It’s kind of the same tactic, frankly, that Epic took years ago to consolidate the EHR space or that Microsoft took with the whole office suite that they have. If you can offer an integrated suite, you’re going to save that CIO a lot of headache in the long term, and then they’ll sign a multiyear engagement with you and you’re off to the races. So our R&D budget and our focus is all about building on that strength and making that suite more powerful and more flexible and more extensible going forward. And so I think you’ll see, as we make progress on the road map in ’24 and ’25 a lot more potential in terms of new logo coming into the business right now. I think our best years ’24 is going to be a huge transition for us in terms of our platform.
I think our best years are going to be ’24 and ’25. I think we got a lot of good things in front of us. I hope that helps.
George Melas: Definitely. That’s really interesting. And then maybe a quick question maybe for Calvin. You’ve had amazing software bookings this year, especially in the second quarter, but also in the third. How does that flow in through the P&L? I mean, is it just like — I mean, I see that the maintenance revenue increased nicely. So I think that’s an incredible indication of success. But how does it flow.
Calvin Rice: Yes. So the direct correlation isn’t going to exist between bookings and the P&L, generally speaking. There’s a significant breakout in terms of the booking mix that’s within that number between license, services, maintenance and equipment. And so when we make a sale, that’s going to go into our backlog. So bookings and backlog are really relevant. And you’ve seen that similar growth in the backlog, which ultimately represents future revenue yet to be recognized. So that’s a critical element. License and equipment are generally relatively book in turn. So those are going to be the 2 components that generally, when sold are going to flow through either immediately or within the next several months from a revenue standpoint.

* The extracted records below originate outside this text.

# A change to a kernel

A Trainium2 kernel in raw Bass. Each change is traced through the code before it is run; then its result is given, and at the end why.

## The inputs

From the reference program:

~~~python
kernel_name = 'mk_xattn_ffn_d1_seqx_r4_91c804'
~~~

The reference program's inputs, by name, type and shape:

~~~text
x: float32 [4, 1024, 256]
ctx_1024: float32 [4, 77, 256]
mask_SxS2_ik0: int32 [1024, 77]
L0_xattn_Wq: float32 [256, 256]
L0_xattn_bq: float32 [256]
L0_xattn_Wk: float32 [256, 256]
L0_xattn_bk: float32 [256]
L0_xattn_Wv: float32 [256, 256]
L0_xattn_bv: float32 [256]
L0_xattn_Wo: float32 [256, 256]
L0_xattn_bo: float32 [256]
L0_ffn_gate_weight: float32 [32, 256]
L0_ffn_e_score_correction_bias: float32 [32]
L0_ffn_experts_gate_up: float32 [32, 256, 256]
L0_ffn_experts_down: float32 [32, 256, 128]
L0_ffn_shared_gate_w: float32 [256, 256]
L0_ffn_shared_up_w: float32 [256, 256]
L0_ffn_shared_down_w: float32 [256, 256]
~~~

And then the maintenance, that’s going to get recognized over the contract period, which can be anywhere from 1 to typically 3 years. And then on the services front, that’s generally going to be recognized as the projects are completed themselves. And those projects, typically 5 to 7 months in completion time, but it can take a couple of months to get up and running, depending on resource allocation at the customer sites. And so generally speaking, we kind of look to about 12 months for those projects to flow through as well.
George Melas: Okay. Great. Great. Can you remind me software 101. I appreciate that, thanks a lot.
Calvin Rice: You’re welcome.
Operator: There are no further questions at this time. I would now like to turn the floor back over to Vince Kelly for closing comments.
Vincent Kelly: Look, thanks, everyone, for your participation today. We’re proud of what this company is accomplishing, and we’re very excited about the future. Like I said, we’re going to consider when we want to put our ’24 guidance out, and we’ll get back to the market then. And we’ll also be at the Piper conference in New York next month. So look forward to seeing some of you there. And we’ll report our fourth quarter year-end results in late February and talk to you there as well. And everyone, have a great day, and thanks for being a supporter of Spok.
Operator: Ladies and gentlemen, thank you for your participation. This does conclude today’s teleconference. You may disconnect your lines, and have a wonderful day.